On taking leave, he falls asleep in the car, and again goes back to meeting Sara in his dream who insults him and tells him that they are not meant for each other, and that she will marry Sigfrid. Further into the dream, he is led into a room in a house by a man who asks him whether he is ready for an examination. He is asked to look into a microscope but sees nothing in it. This is symbolic of him seeing his own life in retrospect - not been able to find anything important in it. He is also asked to read from the blackboard which he cannot comprehend (The text apparently outlines the first duty of the doctor which is to ask for forgiveness – this may be indicative of his own inability to forgive). He says he has a weak heart and that must be taken into consideration for evaluation. He is also asked to examine a patient, who he wrongly diagnoses as being dead (stressing his own approach and attitude in life – dead, cold and unresponsive). As a result of his wrong answers and diagnosis, he is declared incompetent. The chaperone than tells him that he has allegations of being callous, ruthless and selfish, by his wife. He is stunned when, taken to a window, he revisits the scene of his own wife philandering with another man. She then proceeds to tell her paramour that upon telling Isak, he’ll be cold as ice, and be unmoved even by her infidelity.
Isak snaps out of the dream to a pensive Marianne smoking a cigarette. She tells Isak that he and Ewald are very alike. She talks about the moment when she told Ewald that she was pregnant and was looking forward to having the baby. Ewald is a little rattled and doesn’t betray any emotion except disappointment, as he does not want a child. He tells her that “he was an unwanted child in a hellish marriage.” And as a result, he is opposed to idea of having a child. Clearly, his parents strained relationship affects his own opinions regarding marriage, fatherhood and in general, relationships. He states that he “does not wish to live life one day longer than he intends to” (thinks of himself as a “walking corpse”). This scene reinforces the anguish inside Evald, who is becoming as cold, distant and stone-hearted as his own parents. Marianne also divulges in a moment of sentimentality that she wants the child, and that she loves her husband, breaking down in the process.
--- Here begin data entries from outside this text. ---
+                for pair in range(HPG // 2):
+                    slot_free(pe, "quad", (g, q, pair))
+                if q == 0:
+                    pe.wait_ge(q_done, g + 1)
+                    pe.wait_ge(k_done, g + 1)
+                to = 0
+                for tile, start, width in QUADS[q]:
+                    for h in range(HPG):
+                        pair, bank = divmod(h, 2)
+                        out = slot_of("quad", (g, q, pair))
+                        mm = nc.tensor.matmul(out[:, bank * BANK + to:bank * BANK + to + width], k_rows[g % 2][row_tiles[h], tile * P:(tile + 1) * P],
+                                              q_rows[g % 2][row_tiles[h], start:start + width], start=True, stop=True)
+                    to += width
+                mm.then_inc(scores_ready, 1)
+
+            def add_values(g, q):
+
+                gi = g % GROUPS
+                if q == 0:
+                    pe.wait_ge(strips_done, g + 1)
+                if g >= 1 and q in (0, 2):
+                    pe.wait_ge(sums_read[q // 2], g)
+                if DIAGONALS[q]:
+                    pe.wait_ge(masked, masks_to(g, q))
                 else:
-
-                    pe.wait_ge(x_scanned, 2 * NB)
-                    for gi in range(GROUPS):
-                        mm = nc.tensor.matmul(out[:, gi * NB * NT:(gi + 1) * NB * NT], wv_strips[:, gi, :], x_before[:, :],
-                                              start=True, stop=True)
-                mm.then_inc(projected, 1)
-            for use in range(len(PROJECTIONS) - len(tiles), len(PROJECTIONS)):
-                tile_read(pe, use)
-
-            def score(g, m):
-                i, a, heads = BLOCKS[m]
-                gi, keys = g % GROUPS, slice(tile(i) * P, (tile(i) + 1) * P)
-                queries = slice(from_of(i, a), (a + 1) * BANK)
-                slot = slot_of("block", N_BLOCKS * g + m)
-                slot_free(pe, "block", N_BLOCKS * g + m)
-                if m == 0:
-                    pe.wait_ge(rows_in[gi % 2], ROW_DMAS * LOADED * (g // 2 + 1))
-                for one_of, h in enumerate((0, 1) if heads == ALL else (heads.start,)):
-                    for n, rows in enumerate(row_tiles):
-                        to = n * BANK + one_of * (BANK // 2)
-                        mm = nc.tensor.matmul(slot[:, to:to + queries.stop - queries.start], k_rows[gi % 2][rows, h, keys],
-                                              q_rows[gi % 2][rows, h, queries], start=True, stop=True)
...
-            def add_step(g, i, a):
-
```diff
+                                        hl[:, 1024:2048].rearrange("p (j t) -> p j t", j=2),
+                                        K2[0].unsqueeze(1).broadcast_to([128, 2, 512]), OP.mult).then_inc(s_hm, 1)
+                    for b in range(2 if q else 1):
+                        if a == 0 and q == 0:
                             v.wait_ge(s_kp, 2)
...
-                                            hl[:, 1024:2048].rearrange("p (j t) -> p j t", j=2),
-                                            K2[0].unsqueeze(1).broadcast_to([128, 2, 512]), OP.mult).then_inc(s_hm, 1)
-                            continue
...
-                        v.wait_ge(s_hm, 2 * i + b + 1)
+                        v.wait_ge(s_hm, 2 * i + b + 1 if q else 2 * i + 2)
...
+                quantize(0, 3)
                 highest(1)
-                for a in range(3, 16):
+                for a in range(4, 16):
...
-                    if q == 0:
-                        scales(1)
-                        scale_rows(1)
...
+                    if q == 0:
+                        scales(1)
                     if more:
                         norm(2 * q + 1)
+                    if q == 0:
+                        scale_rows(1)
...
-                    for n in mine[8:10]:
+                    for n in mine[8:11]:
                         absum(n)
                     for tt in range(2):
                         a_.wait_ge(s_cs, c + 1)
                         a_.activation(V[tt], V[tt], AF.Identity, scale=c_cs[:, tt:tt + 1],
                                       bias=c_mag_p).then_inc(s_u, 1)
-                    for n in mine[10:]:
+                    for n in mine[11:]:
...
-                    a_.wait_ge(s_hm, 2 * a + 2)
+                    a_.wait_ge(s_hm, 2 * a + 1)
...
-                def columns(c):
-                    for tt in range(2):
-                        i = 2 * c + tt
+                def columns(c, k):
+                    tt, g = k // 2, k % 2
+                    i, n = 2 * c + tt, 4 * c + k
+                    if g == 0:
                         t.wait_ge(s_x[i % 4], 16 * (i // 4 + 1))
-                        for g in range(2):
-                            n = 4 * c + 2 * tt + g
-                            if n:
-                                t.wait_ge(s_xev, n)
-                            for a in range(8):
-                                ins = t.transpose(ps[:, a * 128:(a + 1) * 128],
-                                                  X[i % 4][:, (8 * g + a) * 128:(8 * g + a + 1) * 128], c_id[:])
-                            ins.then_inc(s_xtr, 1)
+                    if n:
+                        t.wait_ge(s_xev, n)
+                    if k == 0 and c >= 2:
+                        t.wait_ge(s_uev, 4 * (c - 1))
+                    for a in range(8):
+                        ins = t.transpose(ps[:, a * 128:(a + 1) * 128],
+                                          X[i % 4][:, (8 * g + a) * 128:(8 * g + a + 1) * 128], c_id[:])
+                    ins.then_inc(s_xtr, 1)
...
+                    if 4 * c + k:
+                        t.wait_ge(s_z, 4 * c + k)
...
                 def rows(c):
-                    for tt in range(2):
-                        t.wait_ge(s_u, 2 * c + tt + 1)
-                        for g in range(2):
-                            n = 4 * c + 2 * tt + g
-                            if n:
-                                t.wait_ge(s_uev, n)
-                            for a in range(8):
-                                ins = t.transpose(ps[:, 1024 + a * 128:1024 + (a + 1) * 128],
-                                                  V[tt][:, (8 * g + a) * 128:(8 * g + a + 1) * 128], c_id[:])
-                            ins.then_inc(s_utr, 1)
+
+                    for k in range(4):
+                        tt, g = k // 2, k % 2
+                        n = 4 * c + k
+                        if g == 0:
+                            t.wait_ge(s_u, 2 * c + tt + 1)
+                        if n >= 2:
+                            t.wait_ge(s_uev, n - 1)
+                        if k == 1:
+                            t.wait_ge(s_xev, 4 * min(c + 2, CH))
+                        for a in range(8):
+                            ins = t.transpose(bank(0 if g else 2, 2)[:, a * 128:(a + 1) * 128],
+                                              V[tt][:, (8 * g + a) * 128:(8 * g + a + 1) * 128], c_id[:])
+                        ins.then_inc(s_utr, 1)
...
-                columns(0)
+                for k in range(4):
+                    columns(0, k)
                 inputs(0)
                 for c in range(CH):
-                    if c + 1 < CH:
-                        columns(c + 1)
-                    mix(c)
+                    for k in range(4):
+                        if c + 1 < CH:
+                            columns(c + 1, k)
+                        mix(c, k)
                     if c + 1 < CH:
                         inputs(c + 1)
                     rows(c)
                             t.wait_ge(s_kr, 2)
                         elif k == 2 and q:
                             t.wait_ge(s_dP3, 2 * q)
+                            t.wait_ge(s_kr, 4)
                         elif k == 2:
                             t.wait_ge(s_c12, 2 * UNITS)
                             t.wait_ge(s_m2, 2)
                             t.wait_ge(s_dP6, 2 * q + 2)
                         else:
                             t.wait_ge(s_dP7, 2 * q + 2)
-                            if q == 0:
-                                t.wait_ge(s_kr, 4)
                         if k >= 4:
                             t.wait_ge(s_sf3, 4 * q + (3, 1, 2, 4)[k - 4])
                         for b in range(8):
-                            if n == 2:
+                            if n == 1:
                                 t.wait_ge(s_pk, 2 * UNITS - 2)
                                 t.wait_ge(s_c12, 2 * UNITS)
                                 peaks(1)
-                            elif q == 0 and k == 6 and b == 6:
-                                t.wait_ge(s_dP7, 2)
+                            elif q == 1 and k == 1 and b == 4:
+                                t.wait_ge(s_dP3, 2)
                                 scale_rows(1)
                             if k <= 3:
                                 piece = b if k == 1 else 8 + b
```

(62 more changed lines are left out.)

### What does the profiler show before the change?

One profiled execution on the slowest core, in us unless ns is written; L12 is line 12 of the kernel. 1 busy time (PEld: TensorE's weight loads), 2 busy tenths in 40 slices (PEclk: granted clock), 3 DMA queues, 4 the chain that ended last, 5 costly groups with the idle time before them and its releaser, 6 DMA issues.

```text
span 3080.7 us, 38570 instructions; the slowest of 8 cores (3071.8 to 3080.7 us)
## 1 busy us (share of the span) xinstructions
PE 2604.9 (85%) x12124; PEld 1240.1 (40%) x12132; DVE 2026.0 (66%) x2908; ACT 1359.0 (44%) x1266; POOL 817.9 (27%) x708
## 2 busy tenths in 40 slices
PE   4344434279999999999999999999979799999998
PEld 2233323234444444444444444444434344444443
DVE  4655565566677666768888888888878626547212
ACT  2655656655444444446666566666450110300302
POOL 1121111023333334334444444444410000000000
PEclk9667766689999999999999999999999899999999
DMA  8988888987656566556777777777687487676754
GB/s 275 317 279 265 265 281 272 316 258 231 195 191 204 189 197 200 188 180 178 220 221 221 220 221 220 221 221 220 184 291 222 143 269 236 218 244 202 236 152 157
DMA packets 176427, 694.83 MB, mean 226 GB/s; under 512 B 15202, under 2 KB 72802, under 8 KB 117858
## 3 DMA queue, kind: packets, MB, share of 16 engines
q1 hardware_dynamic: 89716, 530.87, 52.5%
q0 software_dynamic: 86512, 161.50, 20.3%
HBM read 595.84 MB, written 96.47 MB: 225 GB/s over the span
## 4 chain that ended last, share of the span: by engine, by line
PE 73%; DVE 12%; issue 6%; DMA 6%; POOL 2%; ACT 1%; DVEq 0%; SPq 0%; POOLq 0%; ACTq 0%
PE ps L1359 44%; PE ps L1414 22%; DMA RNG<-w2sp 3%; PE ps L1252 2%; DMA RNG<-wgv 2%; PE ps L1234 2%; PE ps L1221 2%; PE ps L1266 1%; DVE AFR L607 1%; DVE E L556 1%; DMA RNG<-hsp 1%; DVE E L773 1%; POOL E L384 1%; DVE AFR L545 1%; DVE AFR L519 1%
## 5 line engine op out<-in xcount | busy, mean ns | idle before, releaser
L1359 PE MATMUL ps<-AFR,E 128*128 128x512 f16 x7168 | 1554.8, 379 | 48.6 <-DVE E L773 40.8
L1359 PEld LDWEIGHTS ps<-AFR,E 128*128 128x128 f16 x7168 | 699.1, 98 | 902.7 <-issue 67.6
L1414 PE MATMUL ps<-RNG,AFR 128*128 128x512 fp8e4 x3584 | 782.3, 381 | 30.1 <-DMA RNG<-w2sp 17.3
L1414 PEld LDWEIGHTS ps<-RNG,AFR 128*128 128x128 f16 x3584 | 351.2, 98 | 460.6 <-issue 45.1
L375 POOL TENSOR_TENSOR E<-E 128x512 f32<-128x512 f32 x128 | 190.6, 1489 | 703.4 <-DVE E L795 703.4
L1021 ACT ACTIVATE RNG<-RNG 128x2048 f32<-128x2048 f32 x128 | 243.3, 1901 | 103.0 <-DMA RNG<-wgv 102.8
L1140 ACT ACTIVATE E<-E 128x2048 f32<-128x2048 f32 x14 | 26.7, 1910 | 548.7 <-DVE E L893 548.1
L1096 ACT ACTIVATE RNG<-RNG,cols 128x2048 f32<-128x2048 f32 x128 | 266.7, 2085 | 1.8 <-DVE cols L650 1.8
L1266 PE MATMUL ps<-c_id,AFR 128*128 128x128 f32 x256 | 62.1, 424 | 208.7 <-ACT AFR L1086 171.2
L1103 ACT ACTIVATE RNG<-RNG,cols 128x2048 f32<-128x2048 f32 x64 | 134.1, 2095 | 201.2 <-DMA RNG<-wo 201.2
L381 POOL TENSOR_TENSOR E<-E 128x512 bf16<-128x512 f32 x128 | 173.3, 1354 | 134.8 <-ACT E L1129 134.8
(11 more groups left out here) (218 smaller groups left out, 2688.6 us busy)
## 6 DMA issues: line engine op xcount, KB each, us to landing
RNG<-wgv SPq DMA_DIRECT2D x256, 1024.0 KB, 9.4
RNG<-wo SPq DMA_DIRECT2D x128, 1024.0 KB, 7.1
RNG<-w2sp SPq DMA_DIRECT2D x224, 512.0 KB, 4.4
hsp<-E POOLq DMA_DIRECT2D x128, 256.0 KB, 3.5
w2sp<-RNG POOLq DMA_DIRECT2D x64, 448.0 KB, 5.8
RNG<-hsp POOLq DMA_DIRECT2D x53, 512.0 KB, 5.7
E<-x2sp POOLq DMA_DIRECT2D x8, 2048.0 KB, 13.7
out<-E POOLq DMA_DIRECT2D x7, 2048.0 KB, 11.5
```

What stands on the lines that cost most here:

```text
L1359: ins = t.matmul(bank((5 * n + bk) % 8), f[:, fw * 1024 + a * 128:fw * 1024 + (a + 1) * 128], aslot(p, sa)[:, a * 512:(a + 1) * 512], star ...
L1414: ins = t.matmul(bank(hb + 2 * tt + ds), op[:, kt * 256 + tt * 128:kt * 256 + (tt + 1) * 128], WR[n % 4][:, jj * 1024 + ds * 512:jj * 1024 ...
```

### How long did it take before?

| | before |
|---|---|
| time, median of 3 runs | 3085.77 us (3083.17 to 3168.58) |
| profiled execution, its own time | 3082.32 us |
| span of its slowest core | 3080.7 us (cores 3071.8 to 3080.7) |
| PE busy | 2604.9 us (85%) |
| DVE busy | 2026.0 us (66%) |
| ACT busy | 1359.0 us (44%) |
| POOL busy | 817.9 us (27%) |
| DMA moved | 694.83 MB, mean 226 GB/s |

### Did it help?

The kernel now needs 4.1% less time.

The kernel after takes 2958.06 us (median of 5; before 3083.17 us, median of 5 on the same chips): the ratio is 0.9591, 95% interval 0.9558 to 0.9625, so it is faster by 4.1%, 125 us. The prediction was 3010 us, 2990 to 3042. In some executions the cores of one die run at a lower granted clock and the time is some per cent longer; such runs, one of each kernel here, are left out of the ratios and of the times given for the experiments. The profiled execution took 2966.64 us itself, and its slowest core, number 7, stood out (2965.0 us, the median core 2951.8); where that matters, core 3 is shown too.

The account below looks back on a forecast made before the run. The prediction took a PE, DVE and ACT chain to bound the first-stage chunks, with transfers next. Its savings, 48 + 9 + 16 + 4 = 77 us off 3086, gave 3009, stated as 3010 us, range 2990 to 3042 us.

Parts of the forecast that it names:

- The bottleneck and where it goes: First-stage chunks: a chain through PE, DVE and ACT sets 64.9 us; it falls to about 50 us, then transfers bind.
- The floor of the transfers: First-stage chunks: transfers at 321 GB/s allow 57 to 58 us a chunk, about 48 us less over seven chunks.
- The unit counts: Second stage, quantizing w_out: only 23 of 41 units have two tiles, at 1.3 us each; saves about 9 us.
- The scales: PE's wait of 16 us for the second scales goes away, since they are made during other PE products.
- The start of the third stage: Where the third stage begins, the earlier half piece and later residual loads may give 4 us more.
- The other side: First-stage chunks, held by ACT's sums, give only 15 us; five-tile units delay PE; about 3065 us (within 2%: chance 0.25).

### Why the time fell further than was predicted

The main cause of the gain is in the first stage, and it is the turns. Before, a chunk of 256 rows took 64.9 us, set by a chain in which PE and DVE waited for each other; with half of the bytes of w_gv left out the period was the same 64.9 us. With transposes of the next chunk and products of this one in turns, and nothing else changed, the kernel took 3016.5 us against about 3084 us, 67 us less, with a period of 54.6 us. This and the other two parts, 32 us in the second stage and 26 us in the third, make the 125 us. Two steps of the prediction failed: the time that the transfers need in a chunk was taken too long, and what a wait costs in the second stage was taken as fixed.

Isak then gives her advice and talks to her frankly about his own hellish marriage, contemplating the impact his marriage had on Evald and nodding when she says she wants to make the most of her marriage.
They finally reach Lund, and meet Evald, who continues with his distant, cold approach towards Marianne. The ceremony then commences and his thoughts go back to the day’s events.
Following the ceremony, he apologizes to his caretaker, Miss Agda, who is surprised at his gentleness. (This emphasizes that his transformation is complete). Evald comes to bid him goodnight and Isak counsels Evald to patch up with Marianne, and tells him that he doesn’t owe him the money anymore.
In the last scene, there is a radiant light on Isak’s face as if he has come to terms with his life and truly forgiven and forgotten. He has a beautiful dream and wakes up a happier man. The movie starts with a nightmare and ends with a placid dream indicating closure on the part of Isak.
Bergman’s movies have always dealt with man’s existence, and his questions regarding why he must live, what are the things he must do, and how does he approach his mortal end. A lot of these questions must have haunted him prior to his death (which was quite recent). However, he leaves indelible marks on the conscience, thought process, and existence of the viewers, many of whom have similar conflicts, questions, and opinions on life. The surrealistic, Dali-inspired dream sequences are very reflective of his own conflicts and give an insight into the reasons why Isak became the way he did – widely respected, apparently a complete man on the outside, but one torn apart from within with his immense struggles, turbulence and discomfiture.